Le Mercredi 24 février 2010
Le 17 février, Pierre Fleuriot, président du Crédit suisse de France, Olivier Poupart-Lafarge et Jean-Pierre Hellebuyck, membres du collège de l’Autorité des marchés financiers (AMF) et respectivement ancien directeur général délégué de Bouygues et vice-président d’Axa IM, ont remis à Christine Lagarde leur rapport sur la révision de la directive Marchés d’instruments financiers1 (MIF).
La directive MIF définit l’organisation des marchés actions en supprimant la concentration des ordres en un lieu unique, en promouvant la concurrence entre plateformes de négociation et en édictant de nouvelles règles en matière de transparence pré et post-négociation. Son application depuis un peu plus de deux ans a entraîné « une multiplication de systèmes multilatéraux de négociation1 » (24 aujourd’hui), « une baisse des prix de transaction », « l’émergence de plateformes paneuropéennes offrant la possibilité d’acheter et de vendre des titres admis à la négociation dans l’ensemble des Etats membres, ce qui n’était pas le cas auparavant ». En outre, soulignent les auteurs du rapport, « ces nouvelles plateformes ont favorisé la création de nouvelles chambres de compensation accélérant la baisse déjà entamée des coûts sur le segment de la compensation ». En revanche, « l’effet de la nouvelle réglementation sur la liquidité des marchés est difficile à déterminer en raison des impacts de la crise financière et des évolutions intervenues au cours de la même période, au premier rang desquelles l’innovation technologique ».
Manque de transparence
Ce qui est certain, pour les rapporteurs, c’est que « les coûts supplémentaires d’accès à l’information et surtout la mauvaise qualité des données post-négociation constituent un véritable échec de la directive ». Les émetteurs ont en effet des difficultés à suivre les mouvements affectant la vie de leurs titres et les investisseurs finaux n’ont pas constaté de réelle baisse des prix unitaires sur la négociation et la compensation, expliquent-ils. « La qualité de l’information disponible, tant pour le marché que pour les émetteurs et régulateurs, n’a pas suivi l’évolution des marchés impactés par la directive », affirment-ils, proposant de « revoir précisément les modalités d’information tant des intervenants de marché que des régulateurs ». La transparence doit être renforcée « surtout au niveau post-négociation, par la mise en place d’un système d’information en continu sur les transactions ».
Régulateur européen
Ensuite, « un grand marché européen intégré appelle une autorité centrale de régulation disposant de véritables pouvoirs », considèrent les rapporteurs, qui souhaitent « renforcer les pouvoirs d’intervention et les prérogatives de l’Autorité européenne des marchés de titres (Esma) afin de bien s’assurer que les règles soient interprétées et appliquées de manière homogène et de permettre à la concurrence de s’exercer dans un cadre équitable ».
Harmoniser le post-marché
Enfin, parallèlement à la révision de la directive MIF, ils appellent à une « harmonisation du post-marché (opérations de compensation et règlement-livraison) au niveau européen ». Parmi les pistes avancées apparaissent l’idée d’un « accès à la monnaie centrale comme critère discriminant pour évaluer la sécurité des chambres de compensation, afin de limiter les risques systémiques » et celle d’une « harmonisation complète des contraintes réglementaires et des normes techniques afin de faciliter une intégration européenne de la compensation ».
C.D.
(1) Adoptée le 21 avril 2004 et entrée en vigueur le 1er novembre 2007.

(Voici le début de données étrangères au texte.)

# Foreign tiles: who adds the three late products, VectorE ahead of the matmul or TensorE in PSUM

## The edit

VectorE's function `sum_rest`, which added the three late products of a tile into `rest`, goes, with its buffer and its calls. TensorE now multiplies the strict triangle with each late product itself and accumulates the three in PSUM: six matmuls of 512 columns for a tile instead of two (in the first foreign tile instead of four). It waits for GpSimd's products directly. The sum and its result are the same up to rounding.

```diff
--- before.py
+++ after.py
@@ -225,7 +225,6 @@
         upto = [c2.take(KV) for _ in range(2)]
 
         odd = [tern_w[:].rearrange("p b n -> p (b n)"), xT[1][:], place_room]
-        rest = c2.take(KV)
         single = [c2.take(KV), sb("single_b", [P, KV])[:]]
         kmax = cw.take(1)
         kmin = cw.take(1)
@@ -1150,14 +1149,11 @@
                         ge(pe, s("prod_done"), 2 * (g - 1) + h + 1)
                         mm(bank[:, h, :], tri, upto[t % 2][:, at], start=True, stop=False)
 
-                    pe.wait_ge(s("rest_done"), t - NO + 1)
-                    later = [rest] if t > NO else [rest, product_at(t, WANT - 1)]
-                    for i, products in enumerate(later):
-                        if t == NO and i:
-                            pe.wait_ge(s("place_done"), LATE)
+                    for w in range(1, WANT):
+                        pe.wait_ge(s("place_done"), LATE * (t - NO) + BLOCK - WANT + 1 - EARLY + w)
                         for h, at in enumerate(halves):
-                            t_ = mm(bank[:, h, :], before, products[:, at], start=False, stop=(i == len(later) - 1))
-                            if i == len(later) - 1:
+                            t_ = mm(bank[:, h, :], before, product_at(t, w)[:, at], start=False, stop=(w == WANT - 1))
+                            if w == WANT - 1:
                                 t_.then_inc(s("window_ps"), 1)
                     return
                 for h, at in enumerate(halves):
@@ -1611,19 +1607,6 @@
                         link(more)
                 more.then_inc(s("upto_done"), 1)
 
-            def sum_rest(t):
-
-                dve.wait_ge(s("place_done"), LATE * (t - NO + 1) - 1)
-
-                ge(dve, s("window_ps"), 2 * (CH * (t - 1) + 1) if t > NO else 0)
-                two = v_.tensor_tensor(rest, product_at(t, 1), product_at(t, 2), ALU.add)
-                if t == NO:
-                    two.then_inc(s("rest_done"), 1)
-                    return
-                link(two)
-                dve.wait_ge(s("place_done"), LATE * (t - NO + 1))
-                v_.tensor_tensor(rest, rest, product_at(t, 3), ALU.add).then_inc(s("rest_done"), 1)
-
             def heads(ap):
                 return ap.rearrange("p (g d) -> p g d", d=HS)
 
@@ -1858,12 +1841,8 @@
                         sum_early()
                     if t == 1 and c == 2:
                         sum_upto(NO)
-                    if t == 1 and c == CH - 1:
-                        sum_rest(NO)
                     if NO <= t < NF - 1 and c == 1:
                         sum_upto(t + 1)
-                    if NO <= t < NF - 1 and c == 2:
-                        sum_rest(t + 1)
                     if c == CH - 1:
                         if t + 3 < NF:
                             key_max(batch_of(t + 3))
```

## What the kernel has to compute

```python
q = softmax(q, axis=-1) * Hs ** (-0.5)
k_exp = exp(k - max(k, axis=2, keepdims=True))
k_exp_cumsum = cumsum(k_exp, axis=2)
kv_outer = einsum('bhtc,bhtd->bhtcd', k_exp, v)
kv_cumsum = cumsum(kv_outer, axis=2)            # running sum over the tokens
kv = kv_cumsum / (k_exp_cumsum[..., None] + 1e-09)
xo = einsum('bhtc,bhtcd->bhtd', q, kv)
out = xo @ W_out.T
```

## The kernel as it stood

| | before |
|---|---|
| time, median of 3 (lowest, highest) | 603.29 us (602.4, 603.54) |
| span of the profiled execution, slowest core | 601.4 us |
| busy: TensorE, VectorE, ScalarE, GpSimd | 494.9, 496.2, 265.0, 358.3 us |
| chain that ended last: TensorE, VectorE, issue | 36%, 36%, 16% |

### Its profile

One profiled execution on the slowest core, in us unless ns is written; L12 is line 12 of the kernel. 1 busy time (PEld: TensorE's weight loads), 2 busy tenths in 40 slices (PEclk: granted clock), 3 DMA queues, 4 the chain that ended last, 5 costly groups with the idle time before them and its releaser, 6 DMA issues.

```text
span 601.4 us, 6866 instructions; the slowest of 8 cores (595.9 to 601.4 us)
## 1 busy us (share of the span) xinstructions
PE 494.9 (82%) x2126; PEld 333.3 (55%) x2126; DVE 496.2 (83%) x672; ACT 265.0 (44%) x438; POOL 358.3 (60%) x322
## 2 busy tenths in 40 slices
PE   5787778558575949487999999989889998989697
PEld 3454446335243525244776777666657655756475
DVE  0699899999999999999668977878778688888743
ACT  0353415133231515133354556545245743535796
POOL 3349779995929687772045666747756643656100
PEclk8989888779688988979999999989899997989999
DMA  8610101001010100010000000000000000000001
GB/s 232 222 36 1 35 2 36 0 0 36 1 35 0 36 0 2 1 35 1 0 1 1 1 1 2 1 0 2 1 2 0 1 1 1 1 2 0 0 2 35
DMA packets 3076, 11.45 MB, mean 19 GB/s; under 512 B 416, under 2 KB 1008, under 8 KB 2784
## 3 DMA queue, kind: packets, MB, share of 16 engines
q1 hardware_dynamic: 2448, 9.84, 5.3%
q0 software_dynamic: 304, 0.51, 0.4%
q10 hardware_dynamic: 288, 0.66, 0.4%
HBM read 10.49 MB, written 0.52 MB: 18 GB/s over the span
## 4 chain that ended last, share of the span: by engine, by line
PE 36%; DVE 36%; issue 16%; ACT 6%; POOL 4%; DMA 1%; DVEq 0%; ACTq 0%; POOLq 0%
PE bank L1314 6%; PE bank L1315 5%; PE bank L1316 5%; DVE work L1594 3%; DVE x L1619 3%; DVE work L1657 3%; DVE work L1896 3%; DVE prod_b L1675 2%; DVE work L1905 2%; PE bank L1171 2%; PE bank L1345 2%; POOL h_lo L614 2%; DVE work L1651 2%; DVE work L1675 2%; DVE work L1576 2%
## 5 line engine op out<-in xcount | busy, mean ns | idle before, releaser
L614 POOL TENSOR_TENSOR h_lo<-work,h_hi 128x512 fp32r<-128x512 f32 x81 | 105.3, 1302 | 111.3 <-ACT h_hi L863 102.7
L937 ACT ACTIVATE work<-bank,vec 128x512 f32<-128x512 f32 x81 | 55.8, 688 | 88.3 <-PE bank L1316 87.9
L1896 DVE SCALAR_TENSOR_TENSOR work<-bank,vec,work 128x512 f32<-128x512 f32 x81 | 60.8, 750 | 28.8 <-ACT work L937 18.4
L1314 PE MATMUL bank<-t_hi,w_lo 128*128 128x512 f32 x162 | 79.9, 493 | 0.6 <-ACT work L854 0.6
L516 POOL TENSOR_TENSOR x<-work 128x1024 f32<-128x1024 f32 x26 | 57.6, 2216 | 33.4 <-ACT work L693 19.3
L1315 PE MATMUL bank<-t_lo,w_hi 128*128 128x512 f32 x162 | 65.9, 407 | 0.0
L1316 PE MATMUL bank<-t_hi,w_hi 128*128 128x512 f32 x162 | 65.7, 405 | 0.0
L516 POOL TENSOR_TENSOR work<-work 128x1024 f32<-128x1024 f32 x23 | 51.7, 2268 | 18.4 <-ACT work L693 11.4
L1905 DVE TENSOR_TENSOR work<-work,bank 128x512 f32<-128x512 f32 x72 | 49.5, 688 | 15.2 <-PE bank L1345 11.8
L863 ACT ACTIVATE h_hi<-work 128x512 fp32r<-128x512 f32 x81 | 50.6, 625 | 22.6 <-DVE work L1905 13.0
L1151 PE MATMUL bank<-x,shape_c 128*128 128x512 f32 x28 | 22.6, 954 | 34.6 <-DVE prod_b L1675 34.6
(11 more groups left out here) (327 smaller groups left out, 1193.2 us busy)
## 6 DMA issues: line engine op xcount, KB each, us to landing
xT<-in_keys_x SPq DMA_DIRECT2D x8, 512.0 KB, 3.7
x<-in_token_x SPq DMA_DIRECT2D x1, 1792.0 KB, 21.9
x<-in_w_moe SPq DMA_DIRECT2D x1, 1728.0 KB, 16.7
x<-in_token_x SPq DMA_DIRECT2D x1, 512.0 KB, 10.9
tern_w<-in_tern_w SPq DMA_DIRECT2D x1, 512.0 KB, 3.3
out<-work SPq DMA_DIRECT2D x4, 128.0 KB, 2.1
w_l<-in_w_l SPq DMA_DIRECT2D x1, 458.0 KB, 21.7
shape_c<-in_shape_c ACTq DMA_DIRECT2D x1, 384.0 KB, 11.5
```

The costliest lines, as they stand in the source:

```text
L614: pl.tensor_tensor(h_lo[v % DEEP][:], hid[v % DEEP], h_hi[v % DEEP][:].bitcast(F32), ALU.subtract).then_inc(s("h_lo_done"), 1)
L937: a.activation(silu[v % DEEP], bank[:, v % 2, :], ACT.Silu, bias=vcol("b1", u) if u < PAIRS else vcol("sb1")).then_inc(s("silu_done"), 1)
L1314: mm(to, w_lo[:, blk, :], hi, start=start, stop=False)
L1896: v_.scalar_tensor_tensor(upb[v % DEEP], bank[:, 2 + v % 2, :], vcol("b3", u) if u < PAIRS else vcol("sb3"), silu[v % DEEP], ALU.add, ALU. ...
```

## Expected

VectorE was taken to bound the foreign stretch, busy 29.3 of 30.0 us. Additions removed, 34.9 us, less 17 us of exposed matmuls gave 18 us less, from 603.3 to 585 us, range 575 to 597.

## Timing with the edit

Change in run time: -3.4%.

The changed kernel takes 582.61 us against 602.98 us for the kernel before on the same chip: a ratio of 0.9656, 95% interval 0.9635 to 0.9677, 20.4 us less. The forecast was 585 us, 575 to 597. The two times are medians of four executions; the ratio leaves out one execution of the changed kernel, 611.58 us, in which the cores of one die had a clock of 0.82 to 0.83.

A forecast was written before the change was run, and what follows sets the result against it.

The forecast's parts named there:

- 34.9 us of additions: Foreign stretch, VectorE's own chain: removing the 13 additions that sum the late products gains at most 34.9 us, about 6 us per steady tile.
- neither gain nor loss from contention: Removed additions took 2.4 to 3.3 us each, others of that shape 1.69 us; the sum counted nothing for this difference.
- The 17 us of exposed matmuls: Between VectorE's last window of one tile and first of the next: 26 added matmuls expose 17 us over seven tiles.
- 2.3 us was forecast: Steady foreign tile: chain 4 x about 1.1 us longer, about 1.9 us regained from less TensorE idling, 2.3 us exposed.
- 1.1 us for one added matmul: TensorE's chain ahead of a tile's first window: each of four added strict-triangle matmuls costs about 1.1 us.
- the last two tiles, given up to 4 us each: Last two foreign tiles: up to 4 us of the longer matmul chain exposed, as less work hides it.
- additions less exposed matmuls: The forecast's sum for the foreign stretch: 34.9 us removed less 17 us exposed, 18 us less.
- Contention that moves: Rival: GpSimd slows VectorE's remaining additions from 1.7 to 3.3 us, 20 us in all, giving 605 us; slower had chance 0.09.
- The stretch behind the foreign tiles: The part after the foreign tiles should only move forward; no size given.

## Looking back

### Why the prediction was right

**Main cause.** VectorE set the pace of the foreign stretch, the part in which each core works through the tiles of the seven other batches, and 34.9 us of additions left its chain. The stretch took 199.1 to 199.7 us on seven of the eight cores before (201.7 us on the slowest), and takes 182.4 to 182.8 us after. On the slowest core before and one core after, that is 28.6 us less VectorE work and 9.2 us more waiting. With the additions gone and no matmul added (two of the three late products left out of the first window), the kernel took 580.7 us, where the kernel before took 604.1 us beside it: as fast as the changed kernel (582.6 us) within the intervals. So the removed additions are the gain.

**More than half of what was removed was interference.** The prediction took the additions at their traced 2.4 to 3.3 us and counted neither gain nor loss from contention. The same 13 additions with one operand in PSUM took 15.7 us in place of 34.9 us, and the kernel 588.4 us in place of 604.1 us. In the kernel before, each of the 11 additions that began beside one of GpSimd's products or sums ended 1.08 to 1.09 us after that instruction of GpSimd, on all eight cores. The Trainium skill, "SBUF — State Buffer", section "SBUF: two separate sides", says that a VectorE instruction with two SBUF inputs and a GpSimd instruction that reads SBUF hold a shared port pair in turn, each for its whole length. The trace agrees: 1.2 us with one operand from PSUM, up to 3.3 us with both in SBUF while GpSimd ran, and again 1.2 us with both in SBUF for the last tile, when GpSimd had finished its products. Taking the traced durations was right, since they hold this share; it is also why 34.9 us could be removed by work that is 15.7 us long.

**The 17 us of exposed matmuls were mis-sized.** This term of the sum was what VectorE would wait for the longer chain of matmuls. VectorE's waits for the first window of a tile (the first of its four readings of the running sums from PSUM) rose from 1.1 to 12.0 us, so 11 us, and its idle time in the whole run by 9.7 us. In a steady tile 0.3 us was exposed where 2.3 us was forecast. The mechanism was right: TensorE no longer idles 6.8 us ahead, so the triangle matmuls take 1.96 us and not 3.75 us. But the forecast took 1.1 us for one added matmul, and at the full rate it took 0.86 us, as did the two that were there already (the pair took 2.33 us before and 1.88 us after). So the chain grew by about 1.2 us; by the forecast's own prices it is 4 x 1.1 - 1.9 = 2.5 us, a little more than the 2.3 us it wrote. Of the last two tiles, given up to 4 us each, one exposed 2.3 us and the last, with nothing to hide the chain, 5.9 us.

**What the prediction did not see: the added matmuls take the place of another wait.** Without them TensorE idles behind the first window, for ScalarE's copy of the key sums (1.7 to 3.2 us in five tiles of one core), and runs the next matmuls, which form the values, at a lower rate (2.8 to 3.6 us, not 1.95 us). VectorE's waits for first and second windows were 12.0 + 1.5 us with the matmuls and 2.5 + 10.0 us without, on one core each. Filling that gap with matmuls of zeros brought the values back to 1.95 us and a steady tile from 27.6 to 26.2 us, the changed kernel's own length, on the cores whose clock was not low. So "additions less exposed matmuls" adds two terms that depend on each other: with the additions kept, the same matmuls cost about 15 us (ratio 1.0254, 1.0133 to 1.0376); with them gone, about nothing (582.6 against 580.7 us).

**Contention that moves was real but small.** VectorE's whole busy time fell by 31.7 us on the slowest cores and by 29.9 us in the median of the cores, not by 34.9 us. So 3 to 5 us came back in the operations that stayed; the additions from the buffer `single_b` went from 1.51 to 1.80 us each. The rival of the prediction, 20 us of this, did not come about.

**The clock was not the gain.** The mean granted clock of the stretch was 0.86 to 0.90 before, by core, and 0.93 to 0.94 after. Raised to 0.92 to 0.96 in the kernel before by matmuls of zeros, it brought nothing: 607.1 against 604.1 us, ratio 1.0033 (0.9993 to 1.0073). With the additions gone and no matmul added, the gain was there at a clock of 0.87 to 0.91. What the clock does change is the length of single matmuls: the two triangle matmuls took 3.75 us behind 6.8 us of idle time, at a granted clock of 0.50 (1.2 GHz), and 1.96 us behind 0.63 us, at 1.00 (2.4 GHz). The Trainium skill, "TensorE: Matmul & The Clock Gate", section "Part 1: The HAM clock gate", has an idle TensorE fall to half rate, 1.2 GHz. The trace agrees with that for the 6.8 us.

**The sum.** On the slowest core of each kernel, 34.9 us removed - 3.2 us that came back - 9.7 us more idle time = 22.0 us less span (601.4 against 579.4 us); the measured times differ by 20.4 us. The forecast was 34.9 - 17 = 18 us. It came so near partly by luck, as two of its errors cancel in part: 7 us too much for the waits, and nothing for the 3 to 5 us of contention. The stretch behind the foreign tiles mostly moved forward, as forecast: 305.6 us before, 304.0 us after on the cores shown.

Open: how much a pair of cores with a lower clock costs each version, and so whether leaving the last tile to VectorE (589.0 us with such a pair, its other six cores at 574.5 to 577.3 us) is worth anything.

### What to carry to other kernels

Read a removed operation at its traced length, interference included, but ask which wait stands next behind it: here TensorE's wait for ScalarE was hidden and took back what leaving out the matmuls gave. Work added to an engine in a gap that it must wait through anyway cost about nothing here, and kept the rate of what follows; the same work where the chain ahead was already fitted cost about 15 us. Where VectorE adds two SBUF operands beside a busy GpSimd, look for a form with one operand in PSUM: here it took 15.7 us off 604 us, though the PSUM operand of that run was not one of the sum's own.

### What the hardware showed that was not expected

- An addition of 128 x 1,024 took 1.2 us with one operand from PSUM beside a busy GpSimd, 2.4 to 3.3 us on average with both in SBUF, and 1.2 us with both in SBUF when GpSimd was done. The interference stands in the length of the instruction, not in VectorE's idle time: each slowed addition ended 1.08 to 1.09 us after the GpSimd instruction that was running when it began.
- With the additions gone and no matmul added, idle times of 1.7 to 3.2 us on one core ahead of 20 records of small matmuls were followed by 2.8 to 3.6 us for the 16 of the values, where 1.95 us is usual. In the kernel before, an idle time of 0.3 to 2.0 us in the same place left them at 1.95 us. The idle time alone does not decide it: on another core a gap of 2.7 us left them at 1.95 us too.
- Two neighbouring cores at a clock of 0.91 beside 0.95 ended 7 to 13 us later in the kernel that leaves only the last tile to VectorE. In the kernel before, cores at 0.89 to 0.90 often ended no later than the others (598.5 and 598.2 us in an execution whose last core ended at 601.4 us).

(2) Multilateral trading facilities : MTF.
Faire accéder les PME au marché financier
Les rapporteurs demandent que soient mises en place des « solutions spécifiques pour les PME afin de leur faciliter l’accès au marché financier européen ». Ce sujet, reconnaissent-ils, « a vocation à faire l’objet d’analyses spécifiques car il touche beaucoup de domaines, parmi lesquels l’allégement des contraintes portant sur l’admission à la négociation et le contenu du prospectus, l’adaptation des normes comptables applicables aux PME en retenant un principe de proportionnalité, la promotion de véhicules d’investissement spécifiques destinés aux PME ainsi que la création de plates-formes paneuropéennes spécialisées sur la négociation des titres de PME pour en concentrer la liquidité ».
Ils estiment que « la mission confiée par le ministre de l’économie, de l’industrie et de l’emploi a confié à Fabrice Demarigny en vue de proposer un “Small Business Act boursier” pour l’Europe, dont les conclusions sont attendues pour la fin du mois de février, constituera une contribution importante à ce débat européen ».